I. EL PACTO DE SALVACIÓN
La muerte de Cristo en el Calvario hizo posible que toda persona que haya vivido o que vivirá se salve. A diferencia de la promesa de las estaciones, la salvación no es unilateral, no se da a todos, sin importar lo que hagan. La creencia de que todos se salvarán se llama “universalismo”.
En vez de eso, Jesús enseñó claramente que, aunque él murió por toda la humanidad, muchos recorren el camino ancho hacia la destrucción y la muerte eterna (Mateo 7:13, 14).
¿Qué dicen los siguientes textos sobre cómo la gente recibe el don de la salvación en Jesús?
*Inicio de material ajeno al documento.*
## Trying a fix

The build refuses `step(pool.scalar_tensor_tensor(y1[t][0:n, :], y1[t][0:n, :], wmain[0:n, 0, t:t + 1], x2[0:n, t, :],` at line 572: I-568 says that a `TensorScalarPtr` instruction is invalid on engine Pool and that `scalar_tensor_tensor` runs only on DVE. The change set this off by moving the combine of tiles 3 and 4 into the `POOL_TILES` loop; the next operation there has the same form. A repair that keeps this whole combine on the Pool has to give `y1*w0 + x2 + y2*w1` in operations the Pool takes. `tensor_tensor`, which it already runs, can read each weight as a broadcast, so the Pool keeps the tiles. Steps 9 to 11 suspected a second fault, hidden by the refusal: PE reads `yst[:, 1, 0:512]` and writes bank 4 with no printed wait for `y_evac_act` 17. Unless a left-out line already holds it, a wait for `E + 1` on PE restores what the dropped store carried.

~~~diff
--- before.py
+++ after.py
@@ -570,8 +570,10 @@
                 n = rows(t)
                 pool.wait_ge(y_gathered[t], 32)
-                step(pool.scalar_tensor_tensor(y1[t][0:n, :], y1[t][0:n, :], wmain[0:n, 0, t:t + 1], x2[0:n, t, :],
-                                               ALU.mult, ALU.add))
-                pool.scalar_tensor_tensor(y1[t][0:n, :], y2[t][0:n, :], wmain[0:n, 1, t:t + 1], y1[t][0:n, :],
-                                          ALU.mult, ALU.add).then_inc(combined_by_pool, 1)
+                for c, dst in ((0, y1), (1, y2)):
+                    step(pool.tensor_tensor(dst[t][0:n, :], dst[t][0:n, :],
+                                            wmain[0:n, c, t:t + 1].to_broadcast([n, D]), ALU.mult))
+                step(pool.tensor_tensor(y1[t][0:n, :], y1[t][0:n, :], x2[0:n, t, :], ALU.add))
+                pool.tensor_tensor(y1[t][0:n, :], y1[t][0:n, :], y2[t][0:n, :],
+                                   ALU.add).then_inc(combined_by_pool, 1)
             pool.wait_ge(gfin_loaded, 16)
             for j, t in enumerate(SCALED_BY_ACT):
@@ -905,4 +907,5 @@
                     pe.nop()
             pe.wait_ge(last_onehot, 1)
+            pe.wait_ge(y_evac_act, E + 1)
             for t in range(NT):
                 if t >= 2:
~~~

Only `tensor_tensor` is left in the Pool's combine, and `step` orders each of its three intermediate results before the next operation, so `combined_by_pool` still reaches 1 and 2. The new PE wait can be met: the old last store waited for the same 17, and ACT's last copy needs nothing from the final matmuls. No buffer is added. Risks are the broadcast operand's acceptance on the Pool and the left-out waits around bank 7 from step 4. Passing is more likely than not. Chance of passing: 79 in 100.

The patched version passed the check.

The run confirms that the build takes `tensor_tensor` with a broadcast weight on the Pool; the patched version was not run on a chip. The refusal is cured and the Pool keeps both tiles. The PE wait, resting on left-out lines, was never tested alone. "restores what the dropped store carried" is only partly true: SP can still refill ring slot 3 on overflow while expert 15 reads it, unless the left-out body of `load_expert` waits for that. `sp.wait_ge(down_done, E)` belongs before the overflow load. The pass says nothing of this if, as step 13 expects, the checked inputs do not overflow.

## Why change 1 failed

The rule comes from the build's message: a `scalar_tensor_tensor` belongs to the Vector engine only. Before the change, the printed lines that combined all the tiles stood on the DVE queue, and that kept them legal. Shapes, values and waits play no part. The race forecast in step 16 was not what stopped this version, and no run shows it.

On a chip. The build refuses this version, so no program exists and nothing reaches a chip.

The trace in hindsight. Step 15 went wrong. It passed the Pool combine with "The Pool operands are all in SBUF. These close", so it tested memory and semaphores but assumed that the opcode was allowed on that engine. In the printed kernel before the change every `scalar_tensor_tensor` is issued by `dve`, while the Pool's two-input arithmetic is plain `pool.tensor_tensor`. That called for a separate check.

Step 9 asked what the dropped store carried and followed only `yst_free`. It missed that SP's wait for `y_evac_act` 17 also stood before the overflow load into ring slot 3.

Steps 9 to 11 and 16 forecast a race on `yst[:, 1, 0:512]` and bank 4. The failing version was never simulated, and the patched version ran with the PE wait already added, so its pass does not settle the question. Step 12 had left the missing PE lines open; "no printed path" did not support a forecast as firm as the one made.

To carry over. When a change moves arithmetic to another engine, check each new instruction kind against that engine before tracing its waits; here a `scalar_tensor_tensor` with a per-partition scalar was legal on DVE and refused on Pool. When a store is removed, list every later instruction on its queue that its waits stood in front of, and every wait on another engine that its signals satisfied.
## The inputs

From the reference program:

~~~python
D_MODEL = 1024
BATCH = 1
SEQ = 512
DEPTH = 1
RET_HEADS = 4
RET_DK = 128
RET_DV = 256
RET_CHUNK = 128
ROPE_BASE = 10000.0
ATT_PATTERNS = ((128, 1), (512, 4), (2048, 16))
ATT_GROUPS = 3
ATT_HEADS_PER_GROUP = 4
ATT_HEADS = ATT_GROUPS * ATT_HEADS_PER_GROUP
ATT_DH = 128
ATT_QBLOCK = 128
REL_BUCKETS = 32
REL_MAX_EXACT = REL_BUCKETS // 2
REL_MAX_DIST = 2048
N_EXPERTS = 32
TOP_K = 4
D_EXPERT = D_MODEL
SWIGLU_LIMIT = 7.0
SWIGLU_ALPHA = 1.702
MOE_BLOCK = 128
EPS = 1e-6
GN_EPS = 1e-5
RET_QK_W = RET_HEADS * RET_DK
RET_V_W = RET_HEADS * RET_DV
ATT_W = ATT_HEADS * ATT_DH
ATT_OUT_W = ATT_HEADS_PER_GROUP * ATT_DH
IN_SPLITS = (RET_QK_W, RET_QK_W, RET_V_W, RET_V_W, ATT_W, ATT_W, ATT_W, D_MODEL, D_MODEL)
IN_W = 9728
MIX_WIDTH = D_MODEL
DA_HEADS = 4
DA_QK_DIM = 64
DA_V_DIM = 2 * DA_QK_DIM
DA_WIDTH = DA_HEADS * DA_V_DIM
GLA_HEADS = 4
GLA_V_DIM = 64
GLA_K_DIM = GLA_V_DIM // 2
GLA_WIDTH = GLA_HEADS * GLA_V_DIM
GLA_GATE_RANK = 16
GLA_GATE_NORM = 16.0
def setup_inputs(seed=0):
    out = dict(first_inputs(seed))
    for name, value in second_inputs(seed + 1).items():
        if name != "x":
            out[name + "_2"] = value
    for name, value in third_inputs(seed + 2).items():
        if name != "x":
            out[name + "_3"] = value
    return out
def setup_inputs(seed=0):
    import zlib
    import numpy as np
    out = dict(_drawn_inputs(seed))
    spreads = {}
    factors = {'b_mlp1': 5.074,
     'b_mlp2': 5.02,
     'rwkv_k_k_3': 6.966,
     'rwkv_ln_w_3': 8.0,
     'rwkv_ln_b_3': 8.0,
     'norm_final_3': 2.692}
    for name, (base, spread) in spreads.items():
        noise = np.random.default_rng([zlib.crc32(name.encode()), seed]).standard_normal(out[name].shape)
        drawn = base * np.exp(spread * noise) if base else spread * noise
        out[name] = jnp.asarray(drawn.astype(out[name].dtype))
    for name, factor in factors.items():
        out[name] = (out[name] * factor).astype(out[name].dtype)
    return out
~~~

"Estas cosas os he escrito a vosotros que creéis en el nombre del Hijo de Dios, para que sepáis que tenéis vida eterna, y para que creáis en el nombre del Hijo de Dios." 1 Juan 5:13
"Y seréis aborrecidos de todos por causa de mi nombre; mas el que persevere hasta el fin, este será salvo." Mateo 10:22
"Respondió Jesús y les dijo: Esta es la obra de Dios, que creáis en el que él ha enviado." Juan 6:29
"Por lo cual, hermanos, tanto más procurad hacer firme vuestra vocación y elección; porque haciendo estas cosas, no caeréis jamás. Porque de esta manera os será otorgada amplia y generosa entrada en el reino eterno de nuestro Señor y Salvador Jesucristo." 2 Pedro 1:10, 11.
Pablo entendía la naturaleza bilateral del pacto de salvación. Consciente de que pronto lo iban a ejecutar, y a pesar de que muchos de sus compañeros lo habían abandonado, confiadamente le dijo a su querido amigo Timoteo que había cumplido con su parte del trato: “Yo ya estoy para ser sacrificado. El tiempo de mi partida está cerca. He peleado la buena batalla, he acabado la carrera, he guardado la fe. Por lo demás, me está guardada la corona de justicia, que me dará el Señor, Juez justo, en ese día. Y no solo a mí, sino también a todos los que aman su venida” (2 Timoteo 4:6–8).
Pablo dice: Yo estoy preparado porque luché por obedecer a Dios en todo, llegué a la meta y me mantuve fiel. Sin embargo, Pablo siempre fue muy claro en que la salvación es solo por la fe, no por las obras de la Ley, por lo que aquí de alguna manera no está considerando sus obras o logros como algo que le valiera méritos ante Dios. La “corona de justicia” que lo espera es la justicia de Jesús, que Pablo, por la fe, ha reclamado para sí y se ha aferrado a ella hasta el final de su vida.
"El amor es el principio que está a la base del gobierno de Dios en el cielo y en la tierra, y este amor debe estar entretejido en la vida del cristiano. El amor de Cristo no es vacilante, sino que es profundo, amplio y pleno. Su poseedor no dirá: “Amaré únicamente a los que me aman”. El corazón que es influido por este principio santo, será puesto por encima de todo lo que se asemeje a una naturaleza egoísta" (AFC, 296).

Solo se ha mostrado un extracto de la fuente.